この記事がアップされるころにはちょっと古い話題になってしまいますが、去る4月、「上海国際汽車工業展覧会2007」(上海モーターショー)が開催されました。中国語で自動車のことを「汽車」っていうんですね。中国といえば、昨年の自動車販売数でついに日本を抜いて世界第2位に躍り出た巨大マーケット。開催前からずいぶん注目を集めていたようですが、私は別の意味で注目しておりました。

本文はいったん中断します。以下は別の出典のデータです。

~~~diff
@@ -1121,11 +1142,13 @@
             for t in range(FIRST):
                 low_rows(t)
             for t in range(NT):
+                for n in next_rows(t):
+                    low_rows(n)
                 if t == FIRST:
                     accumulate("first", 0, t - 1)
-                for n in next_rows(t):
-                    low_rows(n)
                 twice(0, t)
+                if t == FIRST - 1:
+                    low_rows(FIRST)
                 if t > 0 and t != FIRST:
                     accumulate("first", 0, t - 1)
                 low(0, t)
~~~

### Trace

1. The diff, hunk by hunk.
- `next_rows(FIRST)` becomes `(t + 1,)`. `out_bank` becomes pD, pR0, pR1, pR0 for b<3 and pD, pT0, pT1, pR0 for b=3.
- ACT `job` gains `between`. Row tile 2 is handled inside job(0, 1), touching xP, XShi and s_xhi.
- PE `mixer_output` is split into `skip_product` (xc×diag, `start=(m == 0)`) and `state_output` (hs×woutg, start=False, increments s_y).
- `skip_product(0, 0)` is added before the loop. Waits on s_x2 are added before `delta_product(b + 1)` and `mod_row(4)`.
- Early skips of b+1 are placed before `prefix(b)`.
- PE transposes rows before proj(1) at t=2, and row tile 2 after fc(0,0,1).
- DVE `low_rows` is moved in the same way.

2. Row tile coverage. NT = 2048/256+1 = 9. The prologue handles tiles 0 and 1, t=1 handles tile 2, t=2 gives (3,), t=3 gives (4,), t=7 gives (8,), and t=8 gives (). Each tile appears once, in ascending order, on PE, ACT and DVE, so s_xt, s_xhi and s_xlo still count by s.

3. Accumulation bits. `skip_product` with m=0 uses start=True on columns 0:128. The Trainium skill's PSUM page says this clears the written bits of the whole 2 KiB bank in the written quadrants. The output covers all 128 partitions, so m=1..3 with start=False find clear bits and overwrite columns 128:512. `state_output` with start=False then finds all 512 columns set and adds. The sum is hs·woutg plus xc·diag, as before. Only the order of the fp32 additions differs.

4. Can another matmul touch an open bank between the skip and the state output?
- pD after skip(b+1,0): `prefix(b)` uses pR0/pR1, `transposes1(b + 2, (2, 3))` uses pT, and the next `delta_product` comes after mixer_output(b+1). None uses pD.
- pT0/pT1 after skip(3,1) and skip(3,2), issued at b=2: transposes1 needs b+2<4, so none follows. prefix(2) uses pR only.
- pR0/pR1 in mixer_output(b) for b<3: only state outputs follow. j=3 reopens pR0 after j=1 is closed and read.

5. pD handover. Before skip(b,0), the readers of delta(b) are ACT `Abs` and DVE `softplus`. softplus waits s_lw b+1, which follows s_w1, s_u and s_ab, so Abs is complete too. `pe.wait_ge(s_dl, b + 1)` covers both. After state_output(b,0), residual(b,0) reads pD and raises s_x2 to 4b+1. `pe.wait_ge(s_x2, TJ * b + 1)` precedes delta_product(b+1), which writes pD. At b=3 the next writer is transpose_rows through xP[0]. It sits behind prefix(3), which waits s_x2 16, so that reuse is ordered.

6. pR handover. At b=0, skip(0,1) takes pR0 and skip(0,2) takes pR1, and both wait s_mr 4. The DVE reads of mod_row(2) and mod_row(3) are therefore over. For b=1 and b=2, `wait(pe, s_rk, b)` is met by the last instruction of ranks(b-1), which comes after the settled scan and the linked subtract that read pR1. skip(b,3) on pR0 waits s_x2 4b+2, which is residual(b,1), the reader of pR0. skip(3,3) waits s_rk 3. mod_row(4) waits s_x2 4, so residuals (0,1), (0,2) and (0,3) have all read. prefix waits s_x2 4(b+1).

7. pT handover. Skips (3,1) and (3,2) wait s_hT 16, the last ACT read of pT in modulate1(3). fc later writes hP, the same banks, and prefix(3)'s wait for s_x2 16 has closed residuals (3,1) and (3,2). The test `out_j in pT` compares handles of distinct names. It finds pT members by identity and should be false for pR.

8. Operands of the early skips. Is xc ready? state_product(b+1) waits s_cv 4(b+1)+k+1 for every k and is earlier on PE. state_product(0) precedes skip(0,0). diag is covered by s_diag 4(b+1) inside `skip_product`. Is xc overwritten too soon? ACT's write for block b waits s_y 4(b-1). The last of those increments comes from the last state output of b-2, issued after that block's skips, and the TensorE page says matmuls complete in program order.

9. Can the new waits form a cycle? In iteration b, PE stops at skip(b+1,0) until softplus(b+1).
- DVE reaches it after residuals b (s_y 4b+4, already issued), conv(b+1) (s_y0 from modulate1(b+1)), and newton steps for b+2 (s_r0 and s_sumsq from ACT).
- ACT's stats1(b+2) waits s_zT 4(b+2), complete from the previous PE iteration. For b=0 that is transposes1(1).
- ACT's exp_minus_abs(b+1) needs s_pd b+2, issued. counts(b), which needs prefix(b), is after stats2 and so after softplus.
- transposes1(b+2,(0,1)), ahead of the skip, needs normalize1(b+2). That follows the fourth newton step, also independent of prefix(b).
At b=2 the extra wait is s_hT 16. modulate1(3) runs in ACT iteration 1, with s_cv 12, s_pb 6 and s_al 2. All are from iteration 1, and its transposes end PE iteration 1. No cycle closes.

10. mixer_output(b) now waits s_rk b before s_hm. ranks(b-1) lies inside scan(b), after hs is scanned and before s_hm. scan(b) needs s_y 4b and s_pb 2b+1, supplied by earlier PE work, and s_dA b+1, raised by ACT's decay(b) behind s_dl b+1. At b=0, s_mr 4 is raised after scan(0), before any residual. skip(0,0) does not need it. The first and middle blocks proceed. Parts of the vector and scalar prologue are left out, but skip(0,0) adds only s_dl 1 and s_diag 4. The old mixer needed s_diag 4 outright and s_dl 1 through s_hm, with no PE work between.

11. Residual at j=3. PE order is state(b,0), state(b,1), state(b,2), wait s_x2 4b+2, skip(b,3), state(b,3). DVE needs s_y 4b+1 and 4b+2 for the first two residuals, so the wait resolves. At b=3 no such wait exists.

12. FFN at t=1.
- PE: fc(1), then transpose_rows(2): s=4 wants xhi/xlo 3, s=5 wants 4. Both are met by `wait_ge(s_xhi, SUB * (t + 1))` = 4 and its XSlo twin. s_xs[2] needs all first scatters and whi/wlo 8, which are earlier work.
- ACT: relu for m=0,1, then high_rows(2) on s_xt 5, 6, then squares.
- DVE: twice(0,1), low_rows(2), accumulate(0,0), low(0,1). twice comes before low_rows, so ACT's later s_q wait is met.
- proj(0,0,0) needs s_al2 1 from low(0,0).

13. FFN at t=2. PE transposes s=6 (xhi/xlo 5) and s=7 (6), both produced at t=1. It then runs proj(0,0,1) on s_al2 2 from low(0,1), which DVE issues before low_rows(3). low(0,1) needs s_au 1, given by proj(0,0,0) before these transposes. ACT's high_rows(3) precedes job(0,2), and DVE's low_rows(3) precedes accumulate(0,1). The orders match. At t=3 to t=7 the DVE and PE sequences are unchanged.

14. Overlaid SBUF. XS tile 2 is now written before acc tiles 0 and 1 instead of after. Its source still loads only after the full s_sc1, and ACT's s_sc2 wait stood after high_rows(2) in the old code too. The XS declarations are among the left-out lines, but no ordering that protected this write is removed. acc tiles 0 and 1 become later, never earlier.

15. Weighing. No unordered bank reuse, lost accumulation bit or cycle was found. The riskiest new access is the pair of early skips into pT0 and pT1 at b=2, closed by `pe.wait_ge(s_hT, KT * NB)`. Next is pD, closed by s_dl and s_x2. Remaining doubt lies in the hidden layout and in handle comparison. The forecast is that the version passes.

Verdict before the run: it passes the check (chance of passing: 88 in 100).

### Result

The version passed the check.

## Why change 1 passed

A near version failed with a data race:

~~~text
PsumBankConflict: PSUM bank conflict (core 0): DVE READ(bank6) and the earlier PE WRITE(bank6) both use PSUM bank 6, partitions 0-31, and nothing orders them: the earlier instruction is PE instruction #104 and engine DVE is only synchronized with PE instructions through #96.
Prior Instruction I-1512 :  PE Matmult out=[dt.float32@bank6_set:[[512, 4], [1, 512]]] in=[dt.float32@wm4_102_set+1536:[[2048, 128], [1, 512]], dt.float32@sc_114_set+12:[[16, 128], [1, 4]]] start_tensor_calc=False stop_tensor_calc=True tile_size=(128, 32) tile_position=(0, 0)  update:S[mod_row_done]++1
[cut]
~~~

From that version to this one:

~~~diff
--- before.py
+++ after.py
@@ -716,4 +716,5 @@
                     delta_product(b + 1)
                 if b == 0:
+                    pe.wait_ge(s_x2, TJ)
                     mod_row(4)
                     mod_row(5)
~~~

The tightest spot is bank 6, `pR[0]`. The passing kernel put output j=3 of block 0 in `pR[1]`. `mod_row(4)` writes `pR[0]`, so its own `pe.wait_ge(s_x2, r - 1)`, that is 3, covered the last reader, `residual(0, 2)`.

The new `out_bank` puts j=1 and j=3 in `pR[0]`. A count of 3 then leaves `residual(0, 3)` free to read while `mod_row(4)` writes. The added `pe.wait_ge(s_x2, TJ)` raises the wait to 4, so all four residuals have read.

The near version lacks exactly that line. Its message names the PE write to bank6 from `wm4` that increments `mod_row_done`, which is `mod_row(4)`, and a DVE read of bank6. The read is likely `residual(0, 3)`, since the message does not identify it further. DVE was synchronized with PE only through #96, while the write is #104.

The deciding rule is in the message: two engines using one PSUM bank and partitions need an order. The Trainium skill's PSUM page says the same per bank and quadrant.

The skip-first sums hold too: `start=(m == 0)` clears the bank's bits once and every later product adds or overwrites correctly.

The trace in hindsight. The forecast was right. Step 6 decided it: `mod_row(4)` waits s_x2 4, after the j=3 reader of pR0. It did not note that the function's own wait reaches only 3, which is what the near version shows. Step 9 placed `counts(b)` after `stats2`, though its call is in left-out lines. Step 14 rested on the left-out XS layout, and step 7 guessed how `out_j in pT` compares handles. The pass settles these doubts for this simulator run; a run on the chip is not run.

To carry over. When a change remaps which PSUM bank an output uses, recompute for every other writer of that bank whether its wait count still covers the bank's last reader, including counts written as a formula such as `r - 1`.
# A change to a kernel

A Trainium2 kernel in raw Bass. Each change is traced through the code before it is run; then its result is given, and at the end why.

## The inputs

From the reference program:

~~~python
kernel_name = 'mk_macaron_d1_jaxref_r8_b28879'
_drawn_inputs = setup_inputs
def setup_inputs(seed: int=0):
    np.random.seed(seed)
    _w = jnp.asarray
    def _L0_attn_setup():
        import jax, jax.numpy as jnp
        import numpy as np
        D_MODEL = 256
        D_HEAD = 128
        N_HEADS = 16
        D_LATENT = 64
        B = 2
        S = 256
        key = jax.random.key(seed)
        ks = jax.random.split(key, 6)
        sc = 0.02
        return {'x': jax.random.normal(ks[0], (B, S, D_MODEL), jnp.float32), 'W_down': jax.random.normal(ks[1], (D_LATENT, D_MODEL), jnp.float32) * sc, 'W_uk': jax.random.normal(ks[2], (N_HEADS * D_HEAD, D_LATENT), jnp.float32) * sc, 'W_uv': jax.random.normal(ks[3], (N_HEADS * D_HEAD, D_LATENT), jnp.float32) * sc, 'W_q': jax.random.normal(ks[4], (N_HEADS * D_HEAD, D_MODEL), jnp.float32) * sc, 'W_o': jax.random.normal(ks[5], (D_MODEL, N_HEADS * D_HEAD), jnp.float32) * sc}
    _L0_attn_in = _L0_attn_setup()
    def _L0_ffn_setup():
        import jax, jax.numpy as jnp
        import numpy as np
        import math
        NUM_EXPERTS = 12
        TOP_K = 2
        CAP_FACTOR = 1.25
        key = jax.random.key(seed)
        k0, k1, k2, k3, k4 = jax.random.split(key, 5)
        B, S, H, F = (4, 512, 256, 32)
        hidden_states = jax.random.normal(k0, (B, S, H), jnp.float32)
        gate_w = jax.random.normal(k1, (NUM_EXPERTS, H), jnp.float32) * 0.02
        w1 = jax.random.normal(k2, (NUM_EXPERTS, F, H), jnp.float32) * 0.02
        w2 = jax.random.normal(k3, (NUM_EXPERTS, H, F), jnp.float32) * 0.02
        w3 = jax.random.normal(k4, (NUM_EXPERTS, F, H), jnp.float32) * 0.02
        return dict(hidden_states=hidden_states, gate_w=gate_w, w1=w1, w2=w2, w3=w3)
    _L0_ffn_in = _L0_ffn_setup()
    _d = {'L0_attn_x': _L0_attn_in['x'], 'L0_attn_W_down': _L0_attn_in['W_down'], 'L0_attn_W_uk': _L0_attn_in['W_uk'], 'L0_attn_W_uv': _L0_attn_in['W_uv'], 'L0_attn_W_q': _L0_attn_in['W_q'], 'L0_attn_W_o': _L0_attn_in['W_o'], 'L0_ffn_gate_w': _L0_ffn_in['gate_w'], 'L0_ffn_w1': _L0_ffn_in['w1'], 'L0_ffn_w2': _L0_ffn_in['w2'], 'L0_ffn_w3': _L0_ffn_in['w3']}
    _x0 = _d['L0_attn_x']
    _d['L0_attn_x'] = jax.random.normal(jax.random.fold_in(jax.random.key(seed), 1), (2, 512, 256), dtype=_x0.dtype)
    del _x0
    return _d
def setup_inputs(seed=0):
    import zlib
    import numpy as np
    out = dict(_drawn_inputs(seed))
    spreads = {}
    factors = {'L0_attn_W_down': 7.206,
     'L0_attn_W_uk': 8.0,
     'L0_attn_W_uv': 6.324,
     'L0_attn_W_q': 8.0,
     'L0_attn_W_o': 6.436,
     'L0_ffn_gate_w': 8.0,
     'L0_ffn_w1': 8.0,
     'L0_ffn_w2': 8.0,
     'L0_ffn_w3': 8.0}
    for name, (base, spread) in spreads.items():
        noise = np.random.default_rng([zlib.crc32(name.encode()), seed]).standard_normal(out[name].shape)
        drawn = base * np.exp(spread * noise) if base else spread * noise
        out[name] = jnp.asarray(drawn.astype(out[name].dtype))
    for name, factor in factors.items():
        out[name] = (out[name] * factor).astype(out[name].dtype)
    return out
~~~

決して偏見を持っているわけではないけれど、中国はコピー商品業界(そんな業界があるのか?)においても巨大マーケット。知人の弟などは中国旅行で3コ1,000円の“ロレックス”を買ってきたほどです(安っ!)。それどころか最近はディズニーランドそっくりの国営アミューズメント・パークが国際問題になりかねない騒動に発展しているほどですもんね。もっともこちらは「キャラクターはディズニーではなくグリム童話をヒントに作った」とおっしゃっているようですが、それにしてはどう見てもドラ○もんや○ティちゃんといった日本アニメで見たような気がするキャラクターも闊歩しているようですが。
閑話休題。
こうした中国のコピー商品業界が自動車の分野にも台頭しているのは有名なお話。今回の上海モーターショーでも予想に違わず“そっくりさん”が続々登場したそうです。著作権上写真を掲載できないのが残念ですが、ダイムラークライスラーの「スマート」と見まごう紅星自動車の「小貴族」、マツダ社員も驚愕した「アクセラ」激似の海馬汽車製「海馬3」、さらに前から見ればトヨタのカローラ、後ろ姿はホンダのフィット・アリアというBYD自動車の「F3」などなど。あああ、実物を見てみたい! そして設計担当者にインタビューしてみたい!! 「トヨタやホンダではなくディズニー映画『カーズ』をヒントに作った」なんて答えてくれたら最高だなぁ。それにしても自動車はデザインと性能は不可分ゆえにコピーが難しいと聞いたことがあるけれど、1つの車種はおろか2つの車種のミクスチャーなんて器用な真似がなぜできる? ううむ、これもまた中国4000年の神秘か。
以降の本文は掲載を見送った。